Queste strutture di investimento sono relativamente trasparenti e se possono operare (costituendo ulteriori veicoli per investire nei paesi e mercati serie A) significa che le authority dei paesi ricchi da cui perlopiù provengono gli investimenti le tollerano. Il che vuol dire che i paradisi fiscali devono la propria esistenza e il proprio ruolo a un dissenso solo apparente dei loro committenti principali, i quali sono, spiace dirlo, proprio i paesi che li dovrebbero combattere perché ne subiscono i danni.

Ma qual è la ragione di questo masochismo? Semplice: la battaglia può essere vinta solo se la si fa tutti insieme perché chi pone freni avvantaggia il concorrente che non li ha ancora posti. E così l’Italia aspetta la Francia, che aspetta l’Inghilterra, che aspetta l’Irlanda.

Anche le grandi industrie usano i paradisi fiscali. Vi domiciliano, perlopiù, beni immateriali (marchi e brevetti) oppure attività di compravendita su larga scala. Vi accumulano profitti che non vengono distribuiti per evitarne la tassazione al momento del rimpatrio, attendendo la buona occasione di un cambio di legislazione che consenta una mitigata tassazione. Occasione che – la storia insegna – prima o poi si concretizza. Certo, la legislazione dei paesi cui dovrebbero tornare queste ricchezze ha creato svariate forme di difesa, ma i risultati appaiono davvero ancora troppo modesti.

Il paradiso dei ricchi e potenti

Diverso è, invece, il contesto dei ricchi e potenti. Qui si tratta di persone fisiche il cui obiettivo è spesso duplice. Da un lato, intendono evitare di pagare le tasse nel paese di serie A in cui dimorano. Dall’altro, sono molto più interessati – rispetto alle imprese – all’elemento della “discrezione” nella gestione delle proprie ricchezze. Il ricco e potente deve, infatti, tenere lontani i riflettori dal quanto e come accumula e rifugge la trasparenza sui suoi comportamenti come il veleno. Ma in quest’opera è, spesso, uno sprovveduto. Ed ecco che si materializzano schiere di professionisti (fiscalisti, avvocati, notai) ovvero banchieri di investimento privato che trovano per loro le soluzioni più appropriate. E sono società di paesi improbabili (Kenia, Uruguay, Samoa) con azioni al portatore, trust neozelandesi, mandati fiduciari o puri e semplici prestanome residenti in capo al mondo che prestano, appunto, il proprio nome per mestiere.
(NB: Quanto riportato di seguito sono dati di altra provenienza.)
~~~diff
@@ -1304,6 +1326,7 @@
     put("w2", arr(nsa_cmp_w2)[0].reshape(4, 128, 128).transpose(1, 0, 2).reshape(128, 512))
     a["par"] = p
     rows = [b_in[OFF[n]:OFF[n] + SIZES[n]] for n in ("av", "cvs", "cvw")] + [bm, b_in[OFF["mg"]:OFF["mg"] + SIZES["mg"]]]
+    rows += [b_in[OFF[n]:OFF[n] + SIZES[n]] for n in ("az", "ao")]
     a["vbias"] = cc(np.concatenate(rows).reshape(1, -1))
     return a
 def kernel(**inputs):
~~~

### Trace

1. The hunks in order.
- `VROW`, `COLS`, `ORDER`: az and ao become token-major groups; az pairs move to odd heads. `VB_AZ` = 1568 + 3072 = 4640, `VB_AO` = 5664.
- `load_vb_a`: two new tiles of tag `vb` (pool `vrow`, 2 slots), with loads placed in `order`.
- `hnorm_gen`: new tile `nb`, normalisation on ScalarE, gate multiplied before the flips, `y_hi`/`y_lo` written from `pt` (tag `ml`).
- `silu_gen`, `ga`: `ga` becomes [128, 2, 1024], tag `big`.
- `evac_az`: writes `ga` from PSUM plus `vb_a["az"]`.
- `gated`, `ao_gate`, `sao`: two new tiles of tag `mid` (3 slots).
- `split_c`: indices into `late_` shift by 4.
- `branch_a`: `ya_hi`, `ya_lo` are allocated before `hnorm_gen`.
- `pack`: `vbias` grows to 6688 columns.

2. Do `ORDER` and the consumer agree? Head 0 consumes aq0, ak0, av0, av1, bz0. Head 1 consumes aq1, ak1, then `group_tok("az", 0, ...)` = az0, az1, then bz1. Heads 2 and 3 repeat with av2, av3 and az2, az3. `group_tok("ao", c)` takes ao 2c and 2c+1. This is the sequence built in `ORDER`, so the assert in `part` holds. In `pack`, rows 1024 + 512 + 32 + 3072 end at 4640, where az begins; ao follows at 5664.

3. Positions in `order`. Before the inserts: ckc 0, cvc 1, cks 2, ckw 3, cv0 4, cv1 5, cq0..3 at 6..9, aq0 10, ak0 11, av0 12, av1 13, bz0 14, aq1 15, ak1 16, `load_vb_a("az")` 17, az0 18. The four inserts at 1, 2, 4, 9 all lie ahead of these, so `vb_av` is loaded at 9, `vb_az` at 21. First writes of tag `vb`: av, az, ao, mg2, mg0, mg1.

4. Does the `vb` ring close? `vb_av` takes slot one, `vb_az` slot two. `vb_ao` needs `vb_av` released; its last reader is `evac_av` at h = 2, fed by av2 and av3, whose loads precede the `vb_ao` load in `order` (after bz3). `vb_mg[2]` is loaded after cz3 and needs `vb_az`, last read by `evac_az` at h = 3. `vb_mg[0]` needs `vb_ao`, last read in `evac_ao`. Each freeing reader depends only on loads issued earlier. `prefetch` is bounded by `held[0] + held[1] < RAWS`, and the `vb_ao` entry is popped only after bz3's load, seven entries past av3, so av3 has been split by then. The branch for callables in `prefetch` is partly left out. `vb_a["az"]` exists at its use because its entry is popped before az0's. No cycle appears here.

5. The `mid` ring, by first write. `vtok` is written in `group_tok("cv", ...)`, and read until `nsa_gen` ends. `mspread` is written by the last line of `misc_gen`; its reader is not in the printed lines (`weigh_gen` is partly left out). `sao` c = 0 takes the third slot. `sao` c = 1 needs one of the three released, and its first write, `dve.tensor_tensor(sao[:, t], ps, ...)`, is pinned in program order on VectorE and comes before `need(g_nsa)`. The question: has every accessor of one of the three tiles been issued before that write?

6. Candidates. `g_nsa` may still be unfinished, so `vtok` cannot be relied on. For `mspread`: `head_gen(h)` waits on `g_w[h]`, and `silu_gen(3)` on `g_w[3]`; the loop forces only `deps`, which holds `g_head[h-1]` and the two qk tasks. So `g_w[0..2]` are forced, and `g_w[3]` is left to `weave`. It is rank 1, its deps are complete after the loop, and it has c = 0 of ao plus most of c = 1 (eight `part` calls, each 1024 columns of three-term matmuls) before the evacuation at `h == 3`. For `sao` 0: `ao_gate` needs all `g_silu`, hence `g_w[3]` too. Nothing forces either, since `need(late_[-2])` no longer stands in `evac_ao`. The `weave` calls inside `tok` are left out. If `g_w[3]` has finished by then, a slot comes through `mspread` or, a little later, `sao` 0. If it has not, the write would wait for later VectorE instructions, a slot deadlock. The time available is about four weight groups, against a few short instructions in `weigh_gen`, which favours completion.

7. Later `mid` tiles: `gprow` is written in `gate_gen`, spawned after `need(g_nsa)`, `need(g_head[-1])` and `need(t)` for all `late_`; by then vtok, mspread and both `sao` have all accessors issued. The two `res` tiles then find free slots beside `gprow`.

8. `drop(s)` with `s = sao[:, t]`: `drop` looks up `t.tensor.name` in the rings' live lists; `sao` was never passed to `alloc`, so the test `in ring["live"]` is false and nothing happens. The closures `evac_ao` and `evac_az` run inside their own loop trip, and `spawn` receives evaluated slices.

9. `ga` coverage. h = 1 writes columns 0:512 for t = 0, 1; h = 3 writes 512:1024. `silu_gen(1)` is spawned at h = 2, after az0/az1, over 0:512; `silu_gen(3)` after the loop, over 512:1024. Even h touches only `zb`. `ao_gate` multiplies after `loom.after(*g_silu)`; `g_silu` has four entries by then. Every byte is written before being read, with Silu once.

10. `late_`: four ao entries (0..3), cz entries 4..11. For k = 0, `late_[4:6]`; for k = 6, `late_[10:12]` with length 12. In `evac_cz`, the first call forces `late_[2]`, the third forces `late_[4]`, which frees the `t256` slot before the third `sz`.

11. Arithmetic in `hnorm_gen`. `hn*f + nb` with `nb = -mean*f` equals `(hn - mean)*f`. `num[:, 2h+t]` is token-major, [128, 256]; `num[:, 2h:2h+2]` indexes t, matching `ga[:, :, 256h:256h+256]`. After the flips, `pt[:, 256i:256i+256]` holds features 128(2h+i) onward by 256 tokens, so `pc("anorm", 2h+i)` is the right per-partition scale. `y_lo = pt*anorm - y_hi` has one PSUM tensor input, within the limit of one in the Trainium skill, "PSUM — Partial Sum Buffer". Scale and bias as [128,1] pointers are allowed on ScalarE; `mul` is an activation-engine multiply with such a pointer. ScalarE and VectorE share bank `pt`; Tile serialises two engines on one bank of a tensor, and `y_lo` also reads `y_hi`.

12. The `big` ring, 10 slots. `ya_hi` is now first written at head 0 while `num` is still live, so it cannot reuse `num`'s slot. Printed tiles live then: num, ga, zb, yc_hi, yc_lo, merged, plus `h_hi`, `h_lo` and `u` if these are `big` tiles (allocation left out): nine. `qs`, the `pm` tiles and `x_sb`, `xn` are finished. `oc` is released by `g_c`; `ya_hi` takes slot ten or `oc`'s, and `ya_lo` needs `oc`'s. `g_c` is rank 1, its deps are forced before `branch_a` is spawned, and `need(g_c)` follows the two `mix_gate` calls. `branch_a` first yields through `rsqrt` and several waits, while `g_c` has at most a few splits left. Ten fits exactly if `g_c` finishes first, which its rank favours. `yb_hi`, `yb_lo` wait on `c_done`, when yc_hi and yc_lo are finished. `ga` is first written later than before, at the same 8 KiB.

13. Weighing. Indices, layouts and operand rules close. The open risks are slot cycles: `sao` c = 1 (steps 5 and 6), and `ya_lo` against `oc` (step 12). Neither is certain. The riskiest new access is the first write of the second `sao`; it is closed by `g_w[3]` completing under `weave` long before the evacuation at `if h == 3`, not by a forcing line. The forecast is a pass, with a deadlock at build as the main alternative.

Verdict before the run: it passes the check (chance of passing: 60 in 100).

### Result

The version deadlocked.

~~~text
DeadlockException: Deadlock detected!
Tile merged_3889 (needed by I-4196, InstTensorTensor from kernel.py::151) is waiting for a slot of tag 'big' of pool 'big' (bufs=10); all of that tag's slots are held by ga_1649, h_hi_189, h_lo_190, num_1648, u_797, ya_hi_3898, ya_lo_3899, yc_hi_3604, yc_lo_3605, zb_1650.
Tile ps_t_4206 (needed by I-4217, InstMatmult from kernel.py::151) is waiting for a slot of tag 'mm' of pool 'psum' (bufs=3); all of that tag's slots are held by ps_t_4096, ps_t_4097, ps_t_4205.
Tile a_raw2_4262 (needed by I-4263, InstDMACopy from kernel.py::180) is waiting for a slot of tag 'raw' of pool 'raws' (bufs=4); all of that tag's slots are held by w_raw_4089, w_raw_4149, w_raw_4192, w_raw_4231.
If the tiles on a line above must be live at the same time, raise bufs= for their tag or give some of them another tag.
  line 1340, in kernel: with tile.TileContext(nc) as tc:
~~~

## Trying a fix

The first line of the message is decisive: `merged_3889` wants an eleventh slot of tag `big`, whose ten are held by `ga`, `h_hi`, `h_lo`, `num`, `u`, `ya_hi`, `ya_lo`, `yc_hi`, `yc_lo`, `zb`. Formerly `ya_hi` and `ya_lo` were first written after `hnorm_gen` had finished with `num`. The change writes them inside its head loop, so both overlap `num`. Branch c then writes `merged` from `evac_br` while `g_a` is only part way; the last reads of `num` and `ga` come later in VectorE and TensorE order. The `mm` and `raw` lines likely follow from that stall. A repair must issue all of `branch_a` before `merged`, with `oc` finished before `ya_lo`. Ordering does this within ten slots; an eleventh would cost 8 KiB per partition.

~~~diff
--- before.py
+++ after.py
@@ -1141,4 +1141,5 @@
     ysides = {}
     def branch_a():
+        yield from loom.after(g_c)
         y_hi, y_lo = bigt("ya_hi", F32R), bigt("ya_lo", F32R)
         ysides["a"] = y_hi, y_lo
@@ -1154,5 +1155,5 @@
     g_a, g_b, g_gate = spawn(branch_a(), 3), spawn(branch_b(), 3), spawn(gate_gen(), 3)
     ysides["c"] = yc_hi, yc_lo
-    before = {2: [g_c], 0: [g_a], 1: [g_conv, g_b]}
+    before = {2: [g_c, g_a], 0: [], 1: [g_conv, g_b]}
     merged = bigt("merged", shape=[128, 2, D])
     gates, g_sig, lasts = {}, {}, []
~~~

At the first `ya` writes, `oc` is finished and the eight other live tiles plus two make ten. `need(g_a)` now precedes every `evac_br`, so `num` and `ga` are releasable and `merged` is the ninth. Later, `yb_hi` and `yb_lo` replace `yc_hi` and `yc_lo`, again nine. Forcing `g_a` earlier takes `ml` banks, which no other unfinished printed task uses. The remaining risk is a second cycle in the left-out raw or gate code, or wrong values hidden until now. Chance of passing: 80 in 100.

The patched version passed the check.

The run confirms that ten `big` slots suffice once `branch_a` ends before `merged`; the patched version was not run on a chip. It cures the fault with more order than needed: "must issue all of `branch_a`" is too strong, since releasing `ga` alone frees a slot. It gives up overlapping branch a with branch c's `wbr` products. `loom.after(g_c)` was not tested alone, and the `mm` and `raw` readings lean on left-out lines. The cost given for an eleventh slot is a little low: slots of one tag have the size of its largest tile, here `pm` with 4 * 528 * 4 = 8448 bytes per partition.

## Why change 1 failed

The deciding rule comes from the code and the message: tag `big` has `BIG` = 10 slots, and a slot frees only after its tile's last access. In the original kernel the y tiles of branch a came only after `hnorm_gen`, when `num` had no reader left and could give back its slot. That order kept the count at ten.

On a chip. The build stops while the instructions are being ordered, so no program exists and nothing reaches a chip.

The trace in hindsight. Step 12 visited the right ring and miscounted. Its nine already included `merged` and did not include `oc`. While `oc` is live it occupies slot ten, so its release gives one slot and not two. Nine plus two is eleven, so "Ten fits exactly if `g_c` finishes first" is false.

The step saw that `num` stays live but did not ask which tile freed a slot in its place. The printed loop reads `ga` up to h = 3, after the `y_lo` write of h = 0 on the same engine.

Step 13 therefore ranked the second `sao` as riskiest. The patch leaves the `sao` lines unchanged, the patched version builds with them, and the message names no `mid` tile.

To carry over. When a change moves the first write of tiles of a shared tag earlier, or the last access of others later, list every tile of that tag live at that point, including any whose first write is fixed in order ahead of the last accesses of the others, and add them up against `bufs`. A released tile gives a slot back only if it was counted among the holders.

La complicità degli stati di provenienza dei ricchi e potenti è qui meno avvertita e, tutto sommato, più mirata al singolo individuo piuttosto che alla “categoria”. Le amministrazioni finanziarie competenti dovrebbero, infatti, mettere insieme il tenore di vita del singolo contribuente e confrontarlo con i redditi dichiarati (con un meccanismo analogo a quello del redditometro). L’attività potrebbe far emergere incongruenze fra le due grandezze e giustificare un accertamento di maggior reddito, ma non è detto che porti alla scoperta delle ricchezze possedute in paradisi fiscali. Per questi c’è forse una sola soluzione: la confisca (per equivalente) incondizionata – cioè sempre e comunque – di tutte le attività ivi detenute e non dichiarate.